Why had young people’s excitement not translated to a boom in membership like I’d expected? Wil Stracke, Assistant Secretary at the Victorian Trades Hall Council and a popular educational content creator on TikTok, explained we are much, much further back in the recruitment cycle than I thought. “I’m of the generation that you arrived at a workplace and you just joined the union. But then neoliberalism came along, the rise of individualism, and there was a drop in understanding of the role unions play.”
It’s a diplomatic way of explaining Australia’s John Howard era – the Prime Minister and time period that many of today’s biggest, most destructive economic, social and environmental problems can be traced back to. Part of the Howard legacy (alongside the children overboard lie, Iraq and Afghanistan wars, and significantly raising your uni fees) was the WorkChoices legislation, which stripped workers of many rights and heavily restricted union operations.

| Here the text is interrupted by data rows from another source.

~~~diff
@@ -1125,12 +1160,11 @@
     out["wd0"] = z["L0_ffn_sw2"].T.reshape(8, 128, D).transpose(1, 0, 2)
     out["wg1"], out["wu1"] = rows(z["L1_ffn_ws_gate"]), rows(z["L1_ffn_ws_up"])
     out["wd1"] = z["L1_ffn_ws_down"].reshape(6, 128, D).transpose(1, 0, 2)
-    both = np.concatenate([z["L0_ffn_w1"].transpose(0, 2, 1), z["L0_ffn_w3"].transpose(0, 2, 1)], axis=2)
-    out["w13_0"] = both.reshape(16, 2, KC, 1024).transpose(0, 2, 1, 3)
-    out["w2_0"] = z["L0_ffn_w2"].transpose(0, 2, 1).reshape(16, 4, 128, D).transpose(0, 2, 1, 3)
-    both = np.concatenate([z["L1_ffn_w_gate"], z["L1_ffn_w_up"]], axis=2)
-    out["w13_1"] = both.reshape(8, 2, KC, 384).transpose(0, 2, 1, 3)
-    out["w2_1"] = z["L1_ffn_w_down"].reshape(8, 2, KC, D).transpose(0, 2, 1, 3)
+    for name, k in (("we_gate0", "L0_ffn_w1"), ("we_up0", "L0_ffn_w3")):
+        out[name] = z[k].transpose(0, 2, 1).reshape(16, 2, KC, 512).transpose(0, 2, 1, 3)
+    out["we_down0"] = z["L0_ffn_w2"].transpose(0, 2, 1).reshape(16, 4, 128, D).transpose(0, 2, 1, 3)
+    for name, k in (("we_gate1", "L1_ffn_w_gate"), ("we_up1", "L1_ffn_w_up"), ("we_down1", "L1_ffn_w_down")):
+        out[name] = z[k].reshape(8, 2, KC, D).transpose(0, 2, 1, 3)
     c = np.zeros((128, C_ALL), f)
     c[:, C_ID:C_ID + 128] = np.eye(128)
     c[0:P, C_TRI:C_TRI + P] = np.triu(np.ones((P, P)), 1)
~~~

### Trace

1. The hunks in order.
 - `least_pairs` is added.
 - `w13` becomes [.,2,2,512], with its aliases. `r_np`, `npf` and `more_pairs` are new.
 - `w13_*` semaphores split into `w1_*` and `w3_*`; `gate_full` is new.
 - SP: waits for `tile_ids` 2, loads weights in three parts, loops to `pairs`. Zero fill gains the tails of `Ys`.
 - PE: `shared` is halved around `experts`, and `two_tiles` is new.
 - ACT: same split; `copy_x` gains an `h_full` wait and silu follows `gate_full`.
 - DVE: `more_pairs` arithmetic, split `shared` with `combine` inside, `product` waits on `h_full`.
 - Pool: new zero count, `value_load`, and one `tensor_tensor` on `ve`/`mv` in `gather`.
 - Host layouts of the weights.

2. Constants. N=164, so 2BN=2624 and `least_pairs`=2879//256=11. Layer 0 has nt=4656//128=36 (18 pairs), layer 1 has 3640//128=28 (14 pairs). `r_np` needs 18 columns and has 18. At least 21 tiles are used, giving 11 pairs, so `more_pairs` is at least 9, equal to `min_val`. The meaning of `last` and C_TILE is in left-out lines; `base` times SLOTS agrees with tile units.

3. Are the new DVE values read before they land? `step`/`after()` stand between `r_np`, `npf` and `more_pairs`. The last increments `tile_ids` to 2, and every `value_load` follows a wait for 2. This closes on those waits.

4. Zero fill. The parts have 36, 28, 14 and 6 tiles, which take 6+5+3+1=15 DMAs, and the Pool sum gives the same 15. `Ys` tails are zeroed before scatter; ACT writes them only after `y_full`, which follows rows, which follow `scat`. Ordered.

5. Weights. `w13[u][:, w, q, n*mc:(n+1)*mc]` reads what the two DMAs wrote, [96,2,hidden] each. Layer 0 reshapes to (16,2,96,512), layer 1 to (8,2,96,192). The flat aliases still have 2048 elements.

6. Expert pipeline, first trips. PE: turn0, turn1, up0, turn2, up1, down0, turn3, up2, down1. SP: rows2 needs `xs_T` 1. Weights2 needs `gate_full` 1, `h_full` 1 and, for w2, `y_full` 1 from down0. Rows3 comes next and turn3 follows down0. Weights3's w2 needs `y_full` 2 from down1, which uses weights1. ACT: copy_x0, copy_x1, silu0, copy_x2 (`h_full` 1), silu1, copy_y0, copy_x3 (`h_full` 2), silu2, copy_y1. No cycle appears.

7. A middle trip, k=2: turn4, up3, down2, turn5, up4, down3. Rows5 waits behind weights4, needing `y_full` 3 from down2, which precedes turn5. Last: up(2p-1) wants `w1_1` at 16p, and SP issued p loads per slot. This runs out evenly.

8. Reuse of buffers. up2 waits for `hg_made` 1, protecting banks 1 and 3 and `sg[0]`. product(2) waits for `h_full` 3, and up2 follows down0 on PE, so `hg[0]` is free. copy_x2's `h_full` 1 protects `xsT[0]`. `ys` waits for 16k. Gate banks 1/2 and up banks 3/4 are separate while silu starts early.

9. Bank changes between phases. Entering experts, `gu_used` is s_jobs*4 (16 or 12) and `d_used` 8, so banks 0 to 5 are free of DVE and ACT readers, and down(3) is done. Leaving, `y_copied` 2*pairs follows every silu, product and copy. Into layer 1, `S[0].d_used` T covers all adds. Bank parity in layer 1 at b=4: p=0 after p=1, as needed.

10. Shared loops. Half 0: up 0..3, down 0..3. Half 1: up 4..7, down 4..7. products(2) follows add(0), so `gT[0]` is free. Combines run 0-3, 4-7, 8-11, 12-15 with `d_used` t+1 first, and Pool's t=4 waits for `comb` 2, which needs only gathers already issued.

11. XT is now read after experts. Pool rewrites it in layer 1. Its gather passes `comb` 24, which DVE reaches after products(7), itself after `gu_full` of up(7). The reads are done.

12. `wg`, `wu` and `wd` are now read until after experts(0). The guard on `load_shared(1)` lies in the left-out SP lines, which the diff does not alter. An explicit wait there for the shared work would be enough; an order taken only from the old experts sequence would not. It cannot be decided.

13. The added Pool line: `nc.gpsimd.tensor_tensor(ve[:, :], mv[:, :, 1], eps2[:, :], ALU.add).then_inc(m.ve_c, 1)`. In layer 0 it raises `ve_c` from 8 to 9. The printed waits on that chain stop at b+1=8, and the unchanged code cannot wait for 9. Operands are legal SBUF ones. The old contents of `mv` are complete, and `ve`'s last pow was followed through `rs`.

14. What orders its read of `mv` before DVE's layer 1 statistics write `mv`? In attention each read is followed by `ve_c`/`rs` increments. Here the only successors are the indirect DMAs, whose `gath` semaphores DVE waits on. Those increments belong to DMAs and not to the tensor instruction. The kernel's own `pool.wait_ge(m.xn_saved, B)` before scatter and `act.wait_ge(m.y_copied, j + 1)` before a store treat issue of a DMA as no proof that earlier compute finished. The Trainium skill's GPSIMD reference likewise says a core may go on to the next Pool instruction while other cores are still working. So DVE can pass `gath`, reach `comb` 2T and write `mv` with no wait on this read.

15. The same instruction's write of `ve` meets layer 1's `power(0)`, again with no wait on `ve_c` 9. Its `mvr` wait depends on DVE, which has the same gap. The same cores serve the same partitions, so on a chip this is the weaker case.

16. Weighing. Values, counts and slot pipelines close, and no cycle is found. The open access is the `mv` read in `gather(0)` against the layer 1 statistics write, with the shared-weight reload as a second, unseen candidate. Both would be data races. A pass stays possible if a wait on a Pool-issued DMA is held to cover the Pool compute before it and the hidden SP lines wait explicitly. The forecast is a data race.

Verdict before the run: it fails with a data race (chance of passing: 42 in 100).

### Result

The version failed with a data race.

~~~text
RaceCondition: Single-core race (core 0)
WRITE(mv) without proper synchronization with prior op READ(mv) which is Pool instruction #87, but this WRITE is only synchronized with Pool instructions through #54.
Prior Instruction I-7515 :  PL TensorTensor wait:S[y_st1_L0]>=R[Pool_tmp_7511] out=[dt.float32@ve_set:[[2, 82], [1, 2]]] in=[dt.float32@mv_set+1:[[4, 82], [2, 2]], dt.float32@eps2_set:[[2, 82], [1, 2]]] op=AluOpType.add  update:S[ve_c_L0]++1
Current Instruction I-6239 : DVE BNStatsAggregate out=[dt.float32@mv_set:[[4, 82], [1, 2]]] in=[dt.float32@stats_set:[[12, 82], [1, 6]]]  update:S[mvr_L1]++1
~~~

“Now there is a generation of young people coming through facing a whole lot of things, like climate change, that require large, collective solutions. They’re more hooked into the idea that they can’t just forge their way on their own. So while they don’t know what unions are, necessarily, they do understand the idea of collective power,” Wil says.
It makes sense that foundational and educational content online is resonating with young people. The curiosity about what does and does not break WGA and SAG-AFTRA rules; our explainer on the difference between a strike and a lockout; Wil’s explainer about the ‘no’ campaign in the women’s suffrage movement. She says it’s great to see people get behind the big picture stuff, but giving them reasons to actually join a union is a more specific task. And we’re not quite there yet.

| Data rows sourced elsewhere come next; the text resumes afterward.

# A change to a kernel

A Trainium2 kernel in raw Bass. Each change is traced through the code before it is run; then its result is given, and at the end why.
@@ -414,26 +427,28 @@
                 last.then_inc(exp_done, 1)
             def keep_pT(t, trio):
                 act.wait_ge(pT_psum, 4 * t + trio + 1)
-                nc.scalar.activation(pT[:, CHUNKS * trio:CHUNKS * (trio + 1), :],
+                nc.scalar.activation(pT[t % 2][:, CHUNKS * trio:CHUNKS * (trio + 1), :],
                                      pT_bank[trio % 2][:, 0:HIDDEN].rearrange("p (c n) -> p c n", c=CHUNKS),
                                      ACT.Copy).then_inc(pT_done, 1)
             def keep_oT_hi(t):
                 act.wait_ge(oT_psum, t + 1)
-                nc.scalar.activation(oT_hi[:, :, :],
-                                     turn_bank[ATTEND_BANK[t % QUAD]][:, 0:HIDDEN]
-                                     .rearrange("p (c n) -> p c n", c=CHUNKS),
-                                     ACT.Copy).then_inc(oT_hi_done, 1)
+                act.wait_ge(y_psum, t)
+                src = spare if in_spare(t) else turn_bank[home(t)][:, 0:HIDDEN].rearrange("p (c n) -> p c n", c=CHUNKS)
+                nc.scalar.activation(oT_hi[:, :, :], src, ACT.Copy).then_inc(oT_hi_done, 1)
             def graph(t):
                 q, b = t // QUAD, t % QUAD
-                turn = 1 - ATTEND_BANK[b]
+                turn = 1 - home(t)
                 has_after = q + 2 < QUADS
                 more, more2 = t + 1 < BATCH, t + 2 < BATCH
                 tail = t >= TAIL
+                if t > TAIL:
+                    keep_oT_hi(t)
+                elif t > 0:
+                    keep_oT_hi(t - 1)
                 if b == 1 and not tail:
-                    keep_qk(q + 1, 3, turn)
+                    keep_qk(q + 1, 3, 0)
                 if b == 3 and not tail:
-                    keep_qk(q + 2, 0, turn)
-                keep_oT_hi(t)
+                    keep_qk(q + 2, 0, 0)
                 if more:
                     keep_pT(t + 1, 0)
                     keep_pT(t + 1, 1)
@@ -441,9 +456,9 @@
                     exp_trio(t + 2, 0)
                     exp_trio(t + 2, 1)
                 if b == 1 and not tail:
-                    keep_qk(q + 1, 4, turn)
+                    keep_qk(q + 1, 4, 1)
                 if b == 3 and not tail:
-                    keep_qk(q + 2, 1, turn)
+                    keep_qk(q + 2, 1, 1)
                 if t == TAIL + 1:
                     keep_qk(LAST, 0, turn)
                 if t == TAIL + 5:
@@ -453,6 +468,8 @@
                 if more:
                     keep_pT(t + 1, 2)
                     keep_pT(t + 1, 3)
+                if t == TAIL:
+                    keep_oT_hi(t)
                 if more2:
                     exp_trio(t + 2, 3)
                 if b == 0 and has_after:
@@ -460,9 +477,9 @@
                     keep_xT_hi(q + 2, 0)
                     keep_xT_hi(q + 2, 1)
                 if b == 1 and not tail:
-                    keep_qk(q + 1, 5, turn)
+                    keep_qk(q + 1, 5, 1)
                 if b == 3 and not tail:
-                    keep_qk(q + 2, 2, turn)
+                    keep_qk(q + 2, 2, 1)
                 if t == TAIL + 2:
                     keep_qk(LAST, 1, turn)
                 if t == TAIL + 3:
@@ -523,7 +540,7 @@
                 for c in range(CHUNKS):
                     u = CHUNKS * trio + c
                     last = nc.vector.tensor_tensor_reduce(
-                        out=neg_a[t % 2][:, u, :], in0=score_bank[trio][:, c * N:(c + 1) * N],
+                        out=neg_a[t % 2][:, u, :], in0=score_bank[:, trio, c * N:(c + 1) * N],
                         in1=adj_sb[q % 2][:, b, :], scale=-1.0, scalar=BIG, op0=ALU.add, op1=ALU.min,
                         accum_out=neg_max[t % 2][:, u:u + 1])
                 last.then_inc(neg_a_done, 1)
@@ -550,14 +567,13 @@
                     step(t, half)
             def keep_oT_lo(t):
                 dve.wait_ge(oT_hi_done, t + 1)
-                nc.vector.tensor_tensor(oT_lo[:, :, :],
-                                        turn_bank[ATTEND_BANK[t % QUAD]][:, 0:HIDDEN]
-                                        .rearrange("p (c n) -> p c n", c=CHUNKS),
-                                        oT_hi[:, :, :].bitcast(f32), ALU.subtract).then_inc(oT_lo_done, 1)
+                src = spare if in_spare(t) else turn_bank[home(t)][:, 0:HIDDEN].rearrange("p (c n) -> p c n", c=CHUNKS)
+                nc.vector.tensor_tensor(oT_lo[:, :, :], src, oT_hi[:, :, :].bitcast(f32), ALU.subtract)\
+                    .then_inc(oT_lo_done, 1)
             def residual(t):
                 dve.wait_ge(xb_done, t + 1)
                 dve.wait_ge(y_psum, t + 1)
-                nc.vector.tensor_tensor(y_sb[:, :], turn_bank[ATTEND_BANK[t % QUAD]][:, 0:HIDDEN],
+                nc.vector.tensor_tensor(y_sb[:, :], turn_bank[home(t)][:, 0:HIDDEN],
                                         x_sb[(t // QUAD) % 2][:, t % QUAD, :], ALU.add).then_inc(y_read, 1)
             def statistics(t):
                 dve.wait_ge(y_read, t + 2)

“There was a period of time where being a trade unionist was a little bit of a dirty word… Now there’s more people who think ‘I don’t understand trade unions, but I think they do good work,’ or ‘I kind of get this idea.’ It’s up to [unionists] to talk to people about not just the big picture, but why every individual worker should join, what it will actually do for you in your workplace, for your life, your family and community.” The solutions, and how unions help to achieve them, need to be explicitly spelled out.
These conversations must happen on the ground, worker-to-worker, and cannot be blasted out to a general audience on social media. It’s not a quick or easy task, which is partly why our collective anger has not translated to boosted membership. Unions are still restricted by legal and legislative barriers, although Wil says the political mood has shifted.
“[The corporate sector] responds more to political currents than to community currents. When there is a Liberal government we don’t hear from people for a very long time, and then when a Labor government gets elected, all of a sudden there are people ringing us. Suddenly you’re included in conversations.”
Tripartism, the premise of the whole thing, is simple – the union negotiates with the employer on behalf of its workers, and the government sets the rules that ideally keeps the playing field even. But other countries do a much better job of protecting that dynamic than Australia is (right now).
@wilstracke Trickle down economics isnt working! #auspol #trickledowneconomics #inequality #wealthinequality #rich #poor #lowpay #union #changetherules #changethesystem ♬ original sound – Wil Stracke
I was utterly bamboozled to discover that most countries in the European Union have board-level employee representation laws. Companies over a certain size are legally required to have board members that are elected by the employees, to represent the workers interests when executive-level decisions are being made. It is so simple!
There is some movement, but it’s far from guaranteed. The Labor government has proposed industrial reform, in a huge 278-page bill. The Liberal party is opposed (because of course they are) but their opinion does not matter, the Greens supported it in the lower house. It’s now in the Senate, where independent Senators David Pocock and Jacqui Lambie want it split into smaller chunks so they can pass the ‘easy’ bits and continue to negotiate on some of the more complex elements. No guarantee that worker protections will pass, but at least it’s being discussed – which is more than we’ve had in the past decade.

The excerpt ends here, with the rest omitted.